Проболтавшись по городу некоторое время – не дурак же он, на самом деле, появляться на рынке или в других местах, где раньше встречался с человеком в валенках с самодельными галошами, склеенными из старых автомобильных покрышек, – Ромин забрался в привокзальный туалет. Накинул ржавый крючок на дверь кабинки и нацарапал огрызком карандаша какую-то абракадабру на клочке бумаги, решив выдать ее за очередное послание немецкого агента, переданное связным.
Скопин и так уже проявлял беспокойство, а растягивать прежнее, последнее послание связника на несколько сеансов связи не было возможности. Удалось, правда, передать его в два приема – и то хлеб! Но теперь все, хватит, он отстучит эту ересь, а потом без всякой жалости прикончит напарника, окончательно развязав себе руки.
Пока немцы прочухаются, пока расшифруют радиограмму и поймут, какую глупость он им загнал по волнам эфира, пока станут с нетерпением ждать следующего сеанса связи, чтобы потребовать объяснений, Ромин уже навсегда забудет про этот тягучий кошмар. По крайней мере, постарается забыть.
Пусть самодовольные пруссаки ломают головы и гадают, вертят перед собой так и сяк его туалетное произведение, пытаясь понять, что к чему, и еще совсем не догадываясь, что он им показывает кукиш из-за угла. Проверить-то, господа хорошие, у вас все одно нет никакой возможности! А Скопин наушнички уже не возьмет, ключом не постучит…
В таком радужном настроении Ромин и выдал в эфир свою галиматью, не забыв тут же сжечь листок и выбросить ломкий пепел за окно служебного купе, навстречу порывистому ветру – пусть развеет по необозримым просторам последнее напоминание о шифрованной радиограмме. Больше он этим заниматься не намерен – хватит, побаловались, господа тевтоны, считающие себя расой господ…
К этой поездке Ромин готовился весьма основательно. Достал из тайника деньги и запасные документы – не фальшивка какая-нибудъ, а настоящие, добытые по случаю у хмельного вусмерть демобилизованного по «чистой» красноармейца, на свою беду попавшегося на пути домой хитроумному проводнику. Об этих документиках никто не знает, а списанный из части по ранениям боец, наверное, давно проспался и слезно вымолил у властей себе новые бумаги.
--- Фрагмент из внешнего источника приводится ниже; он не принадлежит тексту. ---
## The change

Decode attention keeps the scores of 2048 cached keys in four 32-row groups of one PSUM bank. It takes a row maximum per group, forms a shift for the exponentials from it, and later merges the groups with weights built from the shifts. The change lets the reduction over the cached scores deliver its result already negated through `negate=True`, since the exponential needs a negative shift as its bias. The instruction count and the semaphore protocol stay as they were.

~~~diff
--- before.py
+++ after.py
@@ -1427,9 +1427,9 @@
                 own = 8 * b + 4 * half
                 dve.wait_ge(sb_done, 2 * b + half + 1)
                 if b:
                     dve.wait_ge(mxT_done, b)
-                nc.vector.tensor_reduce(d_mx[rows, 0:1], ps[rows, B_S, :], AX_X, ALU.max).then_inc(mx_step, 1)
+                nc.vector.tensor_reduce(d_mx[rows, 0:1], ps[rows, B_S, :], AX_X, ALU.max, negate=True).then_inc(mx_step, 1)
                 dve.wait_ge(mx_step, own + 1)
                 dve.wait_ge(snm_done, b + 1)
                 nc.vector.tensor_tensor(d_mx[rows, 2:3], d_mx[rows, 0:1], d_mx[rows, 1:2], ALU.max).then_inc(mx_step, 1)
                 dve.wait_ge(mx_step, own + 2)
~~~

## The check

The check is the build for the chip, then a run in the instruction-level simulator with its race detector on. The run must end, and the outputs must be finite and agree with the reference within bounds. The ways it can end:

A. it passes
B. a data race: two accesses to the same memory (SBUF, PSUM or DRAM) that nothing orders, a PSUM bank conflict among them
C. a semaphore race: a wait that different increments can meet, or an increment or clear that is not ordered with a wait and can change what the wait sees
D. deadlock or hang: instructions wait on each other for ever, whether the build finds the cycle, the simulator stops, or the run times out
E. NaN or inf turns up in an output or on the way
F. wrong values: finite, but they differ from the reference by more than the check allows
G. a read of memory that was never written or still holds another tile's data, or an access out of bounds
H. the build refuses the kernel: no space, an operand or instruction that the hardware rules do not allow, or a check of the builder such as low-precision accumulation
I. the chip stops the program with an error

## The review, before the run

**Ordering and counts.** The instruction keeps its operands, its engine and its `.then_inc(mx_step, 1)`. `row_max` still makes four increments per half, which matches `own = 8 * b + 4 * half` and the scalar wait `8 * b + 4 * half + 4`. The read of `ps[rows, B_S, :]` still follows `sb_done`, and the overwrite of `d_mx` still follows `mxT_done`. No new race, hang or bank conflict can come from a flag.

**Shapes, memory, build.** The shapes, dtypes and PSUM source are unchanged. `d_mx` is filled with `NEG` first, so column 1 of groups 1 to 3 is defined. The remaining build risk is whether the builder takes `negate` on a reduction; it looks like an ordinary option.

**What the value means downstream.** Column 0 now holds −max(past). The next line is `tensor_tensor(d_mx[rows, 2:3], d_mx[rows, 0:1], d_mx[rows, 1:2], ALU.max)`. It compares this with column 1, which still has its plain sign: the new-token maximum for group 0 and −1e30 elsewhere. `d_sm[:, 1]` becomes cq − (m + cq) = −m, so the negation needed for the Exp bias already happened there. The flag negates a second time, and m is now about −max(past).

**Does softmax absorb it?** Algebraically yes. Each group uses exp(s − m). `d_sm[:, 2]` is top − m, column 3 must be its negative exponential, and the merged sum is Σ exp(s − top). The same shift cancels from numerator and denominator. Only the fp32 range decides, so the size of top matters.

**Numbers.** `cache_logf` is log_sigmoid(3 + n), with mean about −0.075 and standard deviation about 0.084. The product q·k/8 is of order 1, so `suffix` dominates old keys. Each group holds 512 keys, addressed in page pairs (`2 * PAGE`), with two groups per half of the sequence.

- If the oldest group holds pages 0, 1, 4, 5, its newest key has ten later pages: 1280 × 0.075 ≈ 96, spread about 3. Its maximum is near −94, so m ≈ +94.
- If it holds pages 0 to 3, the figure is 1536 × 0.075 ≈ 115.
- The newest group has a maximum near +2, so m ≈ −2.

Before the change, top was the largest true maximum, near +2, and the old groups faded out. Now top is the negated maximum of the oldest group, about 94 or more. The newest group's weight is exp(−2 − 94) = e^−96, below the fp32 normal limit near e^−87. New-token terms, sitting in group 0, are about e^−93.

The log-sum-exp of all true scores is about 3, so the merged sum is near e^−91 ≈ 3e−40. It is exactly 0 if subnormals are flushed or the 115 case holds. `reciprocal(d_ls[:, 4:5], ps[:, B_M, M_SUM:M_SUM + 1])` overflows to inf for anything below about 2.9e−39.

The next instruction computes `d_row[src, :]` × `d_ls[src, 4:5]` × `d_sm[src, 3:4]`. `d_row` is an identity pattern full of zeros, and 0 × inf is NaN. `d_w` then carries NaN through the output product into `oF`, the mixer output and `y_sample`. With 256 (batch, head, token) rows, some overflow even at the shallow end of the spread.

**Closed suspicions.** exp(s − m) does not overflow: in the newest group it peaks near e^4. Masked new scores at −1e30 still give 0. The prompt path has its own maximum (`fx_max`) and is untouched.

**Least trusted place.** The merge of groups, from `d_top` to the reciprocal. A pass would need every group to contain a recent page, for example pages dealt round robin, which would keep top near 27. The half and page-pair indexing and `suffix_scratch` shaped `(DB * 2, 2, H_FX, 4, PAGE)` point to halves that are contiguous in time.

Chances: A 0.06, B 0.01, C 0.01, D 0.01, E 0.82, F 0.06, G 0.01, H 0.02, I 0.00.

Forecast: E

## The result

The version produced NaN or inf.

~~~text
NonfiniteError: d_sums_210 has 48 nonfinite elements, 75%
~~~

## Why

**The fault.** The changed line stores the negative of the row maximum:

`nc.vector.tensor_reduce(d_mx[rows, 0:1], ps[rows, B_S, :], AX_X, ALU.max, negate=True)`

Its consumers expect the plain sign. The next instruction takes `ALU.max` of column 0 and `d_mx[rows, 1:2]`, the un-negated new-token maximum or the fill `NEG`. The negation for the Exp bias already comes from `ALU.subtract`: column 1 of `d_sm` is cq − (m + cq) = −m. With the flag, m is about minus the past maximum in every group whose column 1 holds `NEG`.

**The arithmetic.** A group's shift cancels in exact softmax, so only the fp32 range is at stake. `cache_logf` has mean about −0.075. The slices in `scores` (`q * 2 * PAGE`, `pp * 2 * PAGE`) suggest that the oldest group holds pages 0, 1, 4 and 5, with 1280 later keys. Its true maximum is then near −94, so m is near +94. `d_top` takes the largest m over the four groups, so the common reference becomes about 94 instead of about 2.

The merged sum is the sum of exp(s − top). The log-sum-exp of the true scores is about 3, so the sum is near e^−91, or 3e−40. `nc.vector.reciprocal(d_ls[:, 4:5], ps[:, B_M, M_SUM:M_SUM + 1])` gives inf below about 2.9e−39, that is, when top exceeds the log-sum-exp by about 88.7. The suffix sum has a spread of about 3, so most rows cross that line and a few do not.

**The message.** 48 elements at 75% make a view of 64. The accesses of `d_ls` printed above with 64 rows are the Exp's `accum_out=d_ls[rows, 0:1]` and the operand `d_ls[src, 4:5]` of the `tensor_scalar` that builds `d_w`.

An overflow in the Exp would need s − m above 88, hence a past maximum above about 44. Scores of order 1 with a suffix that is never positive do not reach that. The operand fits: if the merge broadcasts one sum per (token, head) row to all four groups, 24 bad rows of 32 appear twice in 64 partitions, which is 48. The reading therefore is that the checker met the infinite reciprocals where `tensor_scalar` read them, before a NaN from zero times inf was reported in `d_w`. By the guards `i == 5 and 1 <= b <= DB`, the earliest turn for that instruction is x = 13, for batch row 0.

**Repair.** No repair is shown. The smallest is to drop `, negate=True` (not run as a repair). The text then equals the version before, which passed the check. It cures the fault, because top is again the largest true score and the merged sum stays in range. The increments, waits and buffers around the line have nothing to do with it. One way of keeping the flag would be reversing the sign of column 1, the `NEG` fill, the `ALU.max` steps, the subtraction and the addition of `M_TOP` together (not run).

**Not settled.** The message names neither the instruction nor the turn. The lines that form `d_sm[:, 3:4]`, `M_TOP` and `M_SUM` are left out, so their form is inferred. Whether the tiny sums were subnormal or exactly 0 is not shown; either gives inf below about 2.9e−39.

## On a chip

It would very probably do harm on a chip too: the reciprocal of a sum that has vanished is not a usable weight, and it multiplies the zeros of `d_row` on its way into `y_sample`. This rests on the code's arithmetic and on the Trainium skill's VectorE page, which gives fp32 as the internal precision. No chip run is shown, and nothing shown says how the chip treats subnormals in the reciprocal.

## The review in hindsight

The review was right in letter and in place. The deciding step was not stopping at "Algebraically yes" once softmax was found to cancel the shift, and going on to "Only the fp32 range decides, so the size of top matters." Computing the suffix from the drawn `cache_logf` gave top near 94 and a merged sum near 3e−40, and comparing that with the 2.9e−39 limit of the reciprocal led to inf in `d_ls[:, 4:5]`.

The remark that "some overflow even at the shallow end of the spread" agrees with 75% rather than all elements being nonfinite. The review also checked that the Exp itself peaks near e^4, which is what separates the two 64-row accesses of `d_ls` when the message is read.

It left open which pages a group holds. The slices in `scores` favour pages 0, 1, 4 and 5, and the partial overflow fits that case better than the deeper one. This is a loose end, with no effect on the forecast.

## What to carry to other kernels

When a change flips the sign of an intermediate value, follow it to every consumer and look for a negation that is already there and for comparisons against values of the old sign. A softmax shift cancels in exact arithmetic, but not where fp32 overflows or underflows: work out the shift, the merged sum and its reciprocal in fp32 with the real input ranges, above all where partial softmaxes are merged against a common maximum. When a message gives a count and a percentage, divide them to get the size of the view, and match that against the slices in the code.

Чего ему, конечно, дадут, таиться не надо ни от кого! Пожурят маленько за потерю бдительности и дадут, а Россия необъятна: если и объявится в иных краях и весях еще один такой же раненый фронтовик, то кто станет докапываться до его родни, оставшейся под немцем? Оттуда не ответят. Хотя… как знать?
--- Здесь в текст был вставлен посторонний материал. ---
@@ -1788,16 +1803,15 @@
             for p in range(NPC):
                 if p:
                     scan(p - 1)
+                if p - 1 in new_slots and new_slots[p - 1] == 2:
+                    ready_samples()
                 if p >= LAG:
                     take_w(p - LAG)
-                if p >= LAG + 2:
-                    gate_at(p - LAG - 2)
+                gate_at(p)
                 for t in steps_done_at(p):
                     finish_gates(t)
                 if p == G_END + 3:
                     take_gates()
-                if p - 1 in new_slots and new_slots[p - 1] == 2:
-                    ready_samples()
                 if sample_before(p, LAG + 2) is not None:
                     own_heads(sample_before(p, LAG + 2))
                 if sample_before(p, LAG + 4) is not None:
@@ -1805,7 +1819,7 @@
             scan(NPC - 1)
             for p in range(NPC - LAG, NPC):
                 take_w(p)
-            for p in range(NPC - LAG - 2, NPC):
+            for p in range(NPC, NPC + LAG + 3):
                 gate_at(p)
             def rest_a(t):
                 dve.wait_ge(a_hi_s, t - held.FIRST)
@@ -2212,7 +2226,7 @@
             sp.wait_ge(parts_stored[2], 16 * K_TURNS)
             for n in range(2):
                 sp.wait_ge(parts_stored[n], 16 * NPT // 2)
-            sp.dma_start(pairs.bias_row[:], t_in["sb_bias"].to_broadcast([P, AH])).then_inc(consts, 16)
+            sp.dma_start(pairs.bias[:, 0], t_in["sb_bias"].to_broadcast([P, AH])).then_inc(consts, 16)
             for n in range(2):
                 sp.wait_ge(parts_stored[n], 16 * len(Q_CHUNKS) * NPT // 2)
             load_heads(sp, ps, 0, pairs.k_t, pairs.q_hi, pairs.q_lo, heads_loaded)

Когда поезд тронулся, Ромин начал раздумывать – что сделать в первую очередь: избавиться от Скопина или от рации, спрятанной в фанерном чемодане под полкой служебного купе? С одной стороны, когда усатый напарник «отстанет» от поезда, могут проверить и тщательно осмотреть купе, а с другой, – как уничтожить или выбросить рацию, если эта скотина сидит напротив тебя и, раздувая щеки, лоснящиеся от обильного пота, дует чай из блюдца, пристроив его на растопыренных пальцах? Войдет ему блажь в голову сунуться под полку, а там пустой чемоданчик. Нехорошо получится, очень нехорошо. Тогда придется немедленно пустить его в расход.